House Republicans Say Facebook Lied to Congress About Negative Impacts of Social Media on Teenagers

House Republicans are asserting that Facebook has lied to them for years about the negative impacts of social media on teenagers.

A shocking new report from the Wall Street Journal revealed that Facebook knew all along that Instagram was causing eating disorders and depression in young girls from their own internal studies — but denied it when asked about it by Congress.

In March, Republicans on the House Energy and Commerce Committee requested Facebook’s internal research on how social media affect children, but the company avoided the issue and claimed that experts disagree on “how much screen time is ‘too much.'”

Facebook CEO Mark Zuckerberg also said that “the research that we’ve seen is that using social apps to connect with other people can have positive mental-health benefits.”

After the internal documents obtained by WSJ proved they knew more than they let on, House Republicans are demanding answers.

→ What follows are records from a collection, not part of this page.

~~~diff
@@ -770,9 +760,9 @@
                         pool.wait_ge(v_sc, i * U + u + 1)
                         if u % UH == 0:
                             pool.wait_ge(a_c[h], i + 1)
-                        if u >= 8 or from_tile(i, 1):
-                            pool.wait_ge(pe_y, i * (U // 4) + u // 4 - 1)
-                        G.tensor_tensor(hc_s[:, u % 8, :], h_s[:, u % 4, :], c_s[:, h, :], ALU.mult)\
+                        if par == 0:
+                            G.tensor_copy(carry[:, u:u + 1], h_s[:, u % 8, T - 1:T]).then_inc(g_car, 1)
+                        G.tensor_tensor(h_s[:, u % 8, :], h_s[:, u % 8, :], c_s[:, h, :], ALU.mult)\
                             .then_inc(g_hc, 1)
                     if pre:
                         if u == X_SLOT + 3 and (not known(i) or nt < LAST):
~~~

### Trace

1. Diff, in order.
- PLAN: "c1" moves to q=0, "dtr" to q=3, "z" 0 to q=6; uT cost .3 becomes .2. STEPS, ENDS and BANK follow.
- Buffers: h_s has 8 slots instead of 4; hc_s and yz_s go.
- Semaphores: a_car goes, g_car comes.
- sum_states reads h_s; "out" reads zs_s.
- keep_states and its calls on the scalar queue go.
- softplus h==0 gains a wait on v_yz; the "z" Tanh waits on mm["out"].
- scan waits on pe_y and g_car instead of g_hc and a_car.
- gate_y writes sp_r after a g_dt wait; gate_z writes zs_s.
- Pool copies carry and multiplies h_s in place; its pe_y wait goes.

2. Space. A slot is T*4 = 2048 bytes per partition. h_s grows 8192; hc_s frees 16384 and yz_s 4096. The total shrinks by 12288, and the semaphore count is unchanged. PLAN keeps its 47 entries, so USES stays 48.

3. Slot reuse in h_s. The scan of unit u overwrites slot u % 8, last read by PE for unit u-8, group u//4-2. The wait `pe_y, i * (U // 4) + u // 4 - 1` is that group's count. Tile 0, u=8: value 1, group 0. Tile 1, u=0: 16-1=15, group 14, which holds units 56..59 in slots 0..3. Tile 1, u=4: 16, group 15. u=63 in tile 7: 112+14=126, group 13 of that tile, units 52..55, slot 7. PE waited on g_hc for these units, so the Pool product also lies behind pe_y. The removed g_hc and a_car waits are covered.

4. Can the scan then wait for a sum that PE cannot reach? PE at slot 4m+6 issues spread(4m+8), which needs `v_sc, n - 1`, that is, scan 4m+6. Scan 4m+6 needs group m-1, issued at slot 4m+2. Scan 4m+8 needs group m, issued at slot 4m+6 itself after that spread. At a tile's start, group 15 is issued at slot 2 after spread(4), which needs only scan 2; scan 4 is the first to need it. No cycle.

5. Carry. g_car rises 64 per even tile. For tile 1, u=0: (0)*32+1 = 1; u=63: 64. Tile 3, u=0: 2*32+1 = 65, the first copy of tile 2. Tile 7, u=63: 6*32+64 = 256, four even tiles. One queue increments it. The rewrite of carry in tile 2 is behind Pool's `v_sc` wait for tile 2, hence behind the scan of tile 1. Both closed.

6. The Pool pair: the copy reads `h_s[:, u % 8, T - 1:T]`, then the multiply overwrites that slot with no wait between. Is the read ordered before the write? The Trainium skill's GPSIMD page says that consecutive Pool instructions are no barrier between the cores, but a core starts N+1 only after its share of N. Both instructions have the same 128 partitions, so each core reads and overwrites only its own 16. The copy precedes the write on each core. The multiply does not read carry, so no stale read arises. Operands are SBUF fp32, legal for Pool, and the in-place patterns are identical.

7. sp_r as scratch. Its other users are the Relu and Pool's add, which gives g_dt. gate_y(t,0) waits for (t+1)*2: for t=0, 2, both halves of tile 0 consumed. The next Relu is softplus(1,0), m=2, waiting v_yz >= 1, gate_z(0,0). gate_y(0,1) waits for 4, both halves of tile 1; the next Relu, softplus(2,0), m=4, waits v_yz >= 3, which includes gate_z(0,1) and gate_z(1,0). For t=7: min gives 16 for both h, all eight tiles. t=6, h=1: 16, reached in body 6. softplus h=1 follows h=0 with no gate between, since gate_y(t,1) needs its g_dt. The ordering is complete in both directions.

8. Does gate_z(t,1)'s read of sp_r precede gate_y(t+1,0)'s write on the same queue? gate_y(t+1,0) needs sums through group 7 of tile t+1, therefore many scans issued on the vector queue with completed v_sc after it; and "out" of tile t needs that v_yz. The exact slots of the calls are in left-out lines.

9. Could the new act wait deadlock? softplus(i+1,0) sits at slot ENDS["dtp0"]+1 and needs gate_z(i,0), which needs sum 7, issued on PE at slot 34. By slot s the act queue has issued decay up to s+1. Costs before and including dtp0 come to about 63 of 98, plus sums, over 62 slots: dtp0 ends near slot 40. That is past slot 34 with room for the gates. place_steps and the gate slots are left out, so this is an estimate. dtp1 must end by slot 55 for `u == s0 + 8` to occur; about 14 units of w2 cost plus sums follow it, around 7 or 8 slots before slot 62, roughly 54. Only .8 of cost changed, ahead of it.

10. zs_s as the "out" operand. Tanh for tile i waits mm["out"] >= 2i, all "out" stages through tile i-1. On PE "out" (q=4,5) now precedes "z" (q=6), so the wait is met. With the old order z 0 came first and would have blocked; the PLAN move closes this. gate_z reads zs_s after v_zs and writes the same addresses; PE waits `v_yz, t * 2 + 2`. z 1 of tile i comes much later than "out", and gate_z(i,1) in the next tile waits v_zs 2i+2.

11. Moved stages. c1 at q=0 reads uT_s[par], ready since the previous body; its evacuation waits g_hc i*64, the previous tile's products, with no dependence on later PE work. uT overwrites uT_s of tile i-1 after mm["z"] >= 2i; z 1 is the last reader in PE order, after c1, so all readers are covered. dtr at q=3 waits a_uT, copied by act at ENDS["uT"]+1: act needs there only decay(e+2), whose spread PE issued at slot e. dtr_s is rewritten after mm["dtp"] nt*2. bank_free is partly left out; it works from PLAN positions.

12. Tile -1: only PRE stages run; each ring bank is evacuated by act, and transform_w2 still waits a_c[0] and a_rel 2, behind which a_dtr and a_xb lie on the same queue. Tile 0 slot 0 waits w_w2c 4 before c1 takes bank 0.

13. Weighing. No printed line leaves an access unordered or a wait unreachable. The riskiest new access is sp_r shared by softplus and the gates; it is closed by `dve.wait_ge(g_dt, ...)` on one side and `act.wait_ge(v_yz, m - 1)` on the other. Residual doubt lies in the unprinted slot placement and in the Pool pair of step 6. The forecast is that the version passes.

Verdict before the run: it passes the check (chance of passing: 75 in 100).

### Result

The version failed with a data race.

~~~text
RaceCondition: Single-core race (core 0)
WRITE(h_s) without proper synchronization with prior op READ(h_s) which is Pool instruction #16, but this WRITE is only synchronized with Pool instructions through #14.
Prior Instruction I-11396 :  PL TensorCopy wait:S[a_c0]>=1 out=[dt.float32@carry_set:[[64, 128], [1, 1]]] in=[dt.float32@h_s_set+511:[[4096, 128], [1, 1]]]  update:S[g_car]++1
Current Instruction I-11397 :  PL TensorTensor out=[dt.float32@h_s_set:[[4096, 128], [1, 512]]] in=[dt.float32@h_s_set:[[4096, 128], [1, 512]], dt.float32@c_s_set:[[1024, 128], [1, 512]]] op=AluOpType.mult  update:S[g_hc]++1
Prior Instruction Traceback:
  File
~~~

“Facebook refused to comply with our request and we now know why,” committee ranking member Cathy McMorris Rodgers (R., Wash.) told the Washington Free Beacon. “This also leaves us wondering what else they are hiding. We will continue to demand transparency from Facebook and other Big Tech companies, especially as it relates to the harm their products have on our children.”

The Free Beacon reports that a spokesman for Colorado representative Ken Buck, had a similar response. Big Tech companies have “almost unchecked power” and answer “only to themselves,” the spokesman told the outlet. He also called on Congress to pass antitrust bills to “bring these dark and duplicitous monopolists to heel.”

Democrat Senator Richard Blumenthal also expressed his frustration with the social network.

“Facebook has known for yrs of Instagram’s damaging effect on young people—but its own employees’ warnings were shoved aside in favor of growth-at-all-costs. I’m appalled & alarmed by Facebook’s targeting of teens w/dangerous products while hiding the science of its toxic impact,” Blumenthal tweeted with the WSJ report.

The WSJ also obtained documents that proved the company also lied to their Oversight Board, claiming that their system designed to protect high-profile users from censorship was only used in a “small number of decisions,” when in reality, they exempt at least 5.8 million people from content moderation guidelines.

“We are not actually doing what we say we do publicly,” the company said in a 2019 internal review.